Conversation
added support for unique ptr and messageT queues in design doc
wjwwood
left a comment
There was a problem hiding this comment.
I'm not quite done reviewing this, but I wanted to post what I have now. I'll keep going and hopefully finish up tomorrow some time.
| RMW implementation. | ||
|
|
||
| At the moment, all the ROS2 supported middlewares (Fast-RTPS, OpenSplice, Connext, DPS) do not make | ||
| distinctions whether the `Publisher` and the `Subscription` are in the same process or not. In consequence, |
There was a problem hiding this comment.
At the moment, all the ROS2 supported middlewares (Fast-RTPS, OpenSplice, Connext, DPS) do not make
distinctions whether thePublisherand theSubscriptionare in the same process or not.
I'm not sure that's correct either. Needs citation at the very least.
There was a problem hiding this comment.
For now, I removed the sentence.
Looking at Fast-RTPS and DPS (and their RMW) I'm pretty sure that's correct.
It's also supported from experimental evaluations where having a publisher and a subscription in the same process or in two processes of the same machine does not affect the performances.
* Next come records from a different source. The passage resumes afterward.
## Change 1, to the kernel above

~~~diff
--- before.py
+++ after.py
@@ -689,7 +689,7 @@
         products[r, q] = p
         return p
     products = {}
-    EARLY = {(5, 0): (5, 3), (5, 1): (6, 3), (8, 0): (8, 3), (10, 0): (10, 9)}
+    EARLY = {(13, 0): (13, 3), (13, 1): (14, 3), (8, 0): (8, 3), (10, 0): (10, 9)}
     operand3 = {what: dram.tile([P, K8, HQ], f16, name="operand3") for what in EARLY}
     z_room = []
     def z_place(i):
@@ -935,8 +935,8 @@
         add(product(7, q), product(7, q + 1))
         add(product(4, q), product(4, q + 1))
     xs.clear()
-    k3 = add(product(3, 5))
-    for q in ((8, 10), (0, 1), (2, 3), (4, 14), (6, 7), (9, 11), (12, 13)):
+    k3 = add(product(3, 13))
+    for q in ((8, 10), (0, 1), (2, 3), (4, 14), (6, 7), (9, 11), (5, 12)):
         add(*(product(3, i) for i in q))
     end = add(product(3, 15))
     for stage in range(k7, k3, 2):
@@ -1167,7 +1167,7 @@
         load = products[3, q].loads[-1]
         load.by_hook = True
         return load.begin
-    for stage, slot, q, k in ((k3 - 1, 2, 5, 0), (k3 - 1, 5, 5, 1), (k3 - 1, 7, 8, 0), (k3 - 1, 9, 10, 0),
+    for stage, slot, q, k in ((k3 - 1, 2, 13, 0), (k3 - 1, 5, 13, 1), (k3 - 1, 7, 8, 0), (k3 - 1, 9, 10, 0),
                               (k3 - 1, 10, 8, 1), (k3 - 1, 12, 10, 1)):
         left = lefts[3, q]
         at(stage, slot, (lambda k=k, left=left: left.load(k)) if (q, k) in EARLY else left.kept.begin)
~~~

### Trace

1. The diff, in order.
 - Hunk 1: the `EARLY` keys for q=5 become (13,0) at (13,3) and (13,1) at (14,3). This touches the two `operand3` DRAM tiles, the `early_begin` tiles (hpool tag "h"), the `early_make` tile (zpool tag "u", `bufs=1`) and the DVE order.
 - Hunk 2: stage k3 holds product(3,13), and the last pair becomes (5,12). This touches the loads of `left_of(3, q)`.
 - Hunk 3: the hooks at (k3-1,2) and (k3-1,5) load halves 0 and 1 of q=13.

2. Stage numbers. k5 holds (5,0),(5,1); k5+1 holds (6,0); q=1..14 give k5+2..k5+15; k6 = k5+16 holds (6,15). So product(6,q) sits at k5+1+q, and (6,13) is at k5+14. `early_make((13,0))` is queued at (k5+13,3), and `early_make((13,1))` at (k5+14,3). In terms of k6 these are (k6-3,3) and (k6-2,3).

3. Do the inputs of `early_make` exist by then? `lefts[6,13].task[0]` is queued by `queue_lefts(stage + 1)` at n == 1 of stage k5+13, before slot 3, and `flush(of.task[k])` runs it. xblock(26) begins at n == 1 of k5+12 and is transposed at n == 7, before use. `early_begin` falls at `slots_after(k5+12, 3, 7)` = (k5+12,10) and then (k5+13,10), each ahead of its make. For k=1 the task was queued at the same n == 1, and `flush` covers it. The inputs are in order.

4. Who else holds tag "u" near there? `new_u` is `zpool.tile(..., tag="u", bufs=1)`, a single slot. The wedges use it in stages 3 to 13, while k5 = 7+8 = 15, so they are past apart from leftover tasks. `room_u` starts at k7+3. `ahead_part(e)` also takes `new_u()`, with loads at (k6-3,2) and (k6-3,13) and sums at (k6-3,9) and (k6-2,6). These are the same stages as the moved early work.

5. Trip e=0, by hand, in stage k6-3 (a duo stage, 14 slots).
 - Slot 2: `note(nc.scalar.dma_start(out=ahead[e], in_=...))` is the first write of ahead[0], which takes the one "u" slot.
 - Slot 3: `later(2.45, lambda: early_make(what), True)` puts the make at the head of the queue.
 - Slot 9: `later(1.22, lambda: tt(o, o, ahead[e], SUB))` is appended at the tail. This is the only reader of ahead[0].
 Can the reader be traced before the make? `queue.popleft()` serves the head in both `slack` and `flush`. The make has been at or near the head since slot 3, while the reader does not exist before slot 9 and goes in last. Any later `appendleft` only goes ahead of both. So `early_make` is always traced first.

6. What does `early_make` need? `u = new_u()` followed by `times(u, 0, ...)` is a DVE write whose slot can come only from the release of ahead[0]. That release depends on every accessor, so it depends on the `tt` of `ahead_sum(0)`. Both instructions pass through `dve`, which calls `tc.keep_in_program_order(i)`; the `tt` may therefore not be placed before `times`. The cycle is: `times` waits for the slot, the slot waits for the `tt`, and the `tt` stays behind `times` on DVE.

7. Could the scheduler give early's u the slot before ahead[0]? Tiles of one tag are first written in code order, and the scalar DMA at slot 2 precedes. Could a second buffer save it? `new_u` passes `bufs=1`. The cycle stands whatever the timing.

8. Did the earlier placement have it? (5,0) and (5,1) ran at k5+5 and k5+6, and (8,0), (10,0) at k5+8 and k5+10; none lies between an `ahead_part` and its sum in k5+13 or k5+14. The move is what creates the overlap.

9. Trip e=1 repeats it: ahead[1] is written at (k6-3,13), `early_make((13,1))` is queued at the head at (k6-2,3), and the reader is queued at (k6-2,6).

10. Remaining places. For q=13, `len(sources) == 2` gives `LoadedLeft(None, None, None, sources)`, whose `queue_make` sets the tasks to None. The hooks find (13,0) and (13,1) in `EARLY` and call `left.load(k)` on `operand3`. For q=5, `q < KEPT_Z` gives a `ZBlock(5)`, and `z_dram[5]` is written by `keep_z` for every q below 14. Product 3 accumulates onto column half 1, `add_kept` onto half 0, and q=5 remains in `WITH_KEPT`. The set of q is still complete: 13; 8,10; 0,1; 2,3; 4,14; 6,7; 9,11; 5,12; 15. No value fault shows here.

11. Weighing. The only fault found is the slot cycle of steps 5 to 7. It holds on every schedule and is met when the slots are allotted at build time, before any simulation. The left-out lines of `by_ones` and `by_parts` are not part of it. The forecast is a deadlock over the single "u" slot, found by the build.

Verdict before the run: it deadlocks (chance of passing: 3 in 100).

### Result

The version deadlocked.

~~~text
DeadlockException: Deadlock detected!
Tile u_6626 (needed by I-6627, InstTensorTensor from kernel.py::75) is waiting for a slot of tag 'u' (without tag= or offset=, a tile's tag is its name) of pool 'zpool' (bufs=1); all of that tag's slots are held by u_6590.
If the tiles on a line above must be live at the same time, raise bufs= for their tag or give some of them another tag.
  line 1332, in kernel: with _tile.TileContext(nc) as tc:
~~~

For what concerns OpenSplice, that statement is not correct, as this middleware uses the same ports for all the entities in the same process. This results in an almost instantaneous discovery, but I haven't seen any changes in latency for example.
No idea about Connext.
There was a problem hiding this comment.
Either way, they could do that if they wanted. I think it's worth separating whether or not they could make optimizations versus whether or not they do. Not being able to make these optimizations is a strong case for improving our intra-process system, but in the current situation, a valid question is "why not improve the rmw implementations using the information they have first"? I'm not saying we should do that, it's just a weak justification for adding more stuff into our intra-process pipeline instead, whereas if it were not possible for them to do those optimizations, that would be a strong reason to do it in rclcpp.
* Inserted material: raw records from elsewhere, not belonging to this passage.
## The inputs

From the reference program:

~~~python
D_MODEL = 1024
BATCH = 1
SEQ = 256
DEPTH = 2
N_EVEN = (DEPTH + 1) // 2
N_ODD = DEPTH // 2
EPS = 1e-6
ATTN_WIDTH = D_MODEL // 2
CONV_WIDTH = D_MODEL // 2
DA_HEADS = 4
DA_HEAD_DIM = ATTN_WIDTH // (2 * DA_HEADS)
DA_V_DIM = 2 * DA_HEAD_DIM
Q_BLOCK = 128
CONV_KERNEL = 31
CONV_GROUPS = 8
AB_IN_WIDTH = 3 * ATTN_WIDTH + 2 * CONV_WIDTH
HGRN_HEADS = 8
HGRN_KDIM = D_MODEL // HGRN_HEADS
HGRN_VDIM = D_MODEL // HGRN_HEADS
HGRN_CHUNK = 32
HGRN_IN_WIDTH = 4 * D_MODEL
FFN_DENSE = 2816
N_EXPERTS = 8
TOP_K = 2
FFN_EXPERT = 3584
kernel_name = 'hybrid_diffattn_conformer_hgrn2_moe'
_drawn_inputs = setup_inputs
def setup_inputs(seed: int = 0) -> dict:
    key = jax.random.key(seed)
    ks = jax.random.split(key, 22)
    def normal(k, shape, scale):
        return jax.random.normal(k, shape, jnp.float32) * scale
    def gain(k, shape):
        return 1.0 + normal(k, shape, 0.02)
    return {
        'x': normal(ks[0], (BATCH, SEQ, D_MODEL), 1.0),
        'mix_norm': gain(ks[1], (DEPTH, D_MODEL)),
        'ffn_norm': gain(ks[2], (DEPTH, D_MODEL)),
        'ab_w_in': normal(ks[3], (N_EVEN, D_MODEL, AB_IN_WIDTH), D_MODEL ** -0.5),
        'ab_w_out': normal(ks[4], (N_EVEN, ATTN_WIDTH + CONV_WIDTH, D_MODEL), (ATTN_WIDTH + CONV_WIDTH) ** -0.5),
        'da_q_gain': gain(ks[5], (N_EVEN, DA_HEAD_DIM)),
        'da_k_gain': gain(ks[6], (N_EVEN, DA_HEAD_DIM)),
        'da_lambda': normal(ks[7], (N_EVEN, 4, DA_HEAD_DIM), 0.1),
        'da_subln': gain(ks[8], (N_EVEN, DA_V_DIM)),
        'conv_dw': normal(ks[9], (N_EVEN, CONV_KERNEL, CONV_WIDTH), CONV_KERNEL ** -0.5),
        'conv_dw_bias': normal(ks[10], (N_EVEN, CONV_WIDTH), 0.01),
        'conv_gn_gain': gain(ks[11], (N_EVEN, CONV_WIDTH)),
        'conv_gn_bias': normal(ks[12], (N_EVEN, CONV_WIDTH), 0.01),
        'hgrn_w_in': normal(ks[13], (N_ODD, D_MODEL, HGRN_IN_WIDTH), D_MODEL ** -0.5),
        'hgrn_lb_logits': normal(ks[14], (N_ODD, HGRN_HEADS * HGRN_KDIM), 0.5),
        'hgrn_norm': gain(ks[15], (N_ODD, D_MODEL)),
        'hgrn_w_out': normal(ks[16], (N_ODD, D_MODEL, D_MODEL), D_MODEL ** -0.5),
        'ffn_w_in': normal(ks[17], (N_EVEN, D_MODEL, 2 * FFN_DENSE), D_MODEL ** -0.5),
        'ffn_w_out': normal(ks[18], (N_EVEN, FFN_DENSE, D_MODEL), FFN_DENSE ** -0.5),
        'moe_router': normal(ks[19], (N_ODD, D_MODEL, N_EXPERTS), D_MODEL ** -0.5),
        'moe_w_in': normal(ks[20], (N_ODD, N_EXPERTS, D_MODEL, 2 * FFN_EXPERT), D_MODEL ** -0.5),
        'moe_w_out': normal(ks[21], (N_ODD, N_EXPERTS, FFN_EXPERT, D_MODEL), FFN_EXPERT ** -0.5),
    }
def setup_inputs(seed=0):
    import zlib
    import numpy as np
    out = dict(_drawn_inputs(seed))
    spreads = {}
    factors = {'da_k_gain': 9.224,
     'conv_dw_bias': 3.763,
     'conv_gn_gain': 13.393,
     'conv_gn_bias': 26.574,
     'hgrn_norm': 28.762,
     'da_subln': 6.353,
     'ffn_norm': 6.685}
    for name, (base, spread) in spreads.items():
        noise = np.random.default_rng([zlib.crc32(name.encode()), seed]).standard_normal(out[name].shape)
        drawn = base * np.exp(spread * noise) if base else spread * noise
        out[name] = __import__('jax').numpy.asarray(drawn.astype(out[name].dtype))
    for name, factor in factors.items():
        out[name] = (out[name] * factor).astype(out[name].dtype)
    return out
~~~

For example, a strong reason to do it in rclcpp (in my opinion) is that when we add type masquerading (using OpenCV Image or PCL point cloud instead of the ROS message type) it will be easier to support intra-process with those types if it is in rclcpp, though that doesn't imply that we use an envelope message or have our own queueing system.
There was a problem hiding this comment.
"Optimization" is not a binary operation though. There's no doubt that DDS vendors could do some optimizations and improve the efficiency of intra-process communication but there's only so much that can be done at the rmw layer. Unless some APIs are re-designed, there would always be the overhead of some additional copies. This overhead can be avoided entirely by doing this optimization in rclcpp directly without depending on the DDS vendor. IMO that is a strong enough reason since it guarantees a minimum level of performance irrespective of the DDS library.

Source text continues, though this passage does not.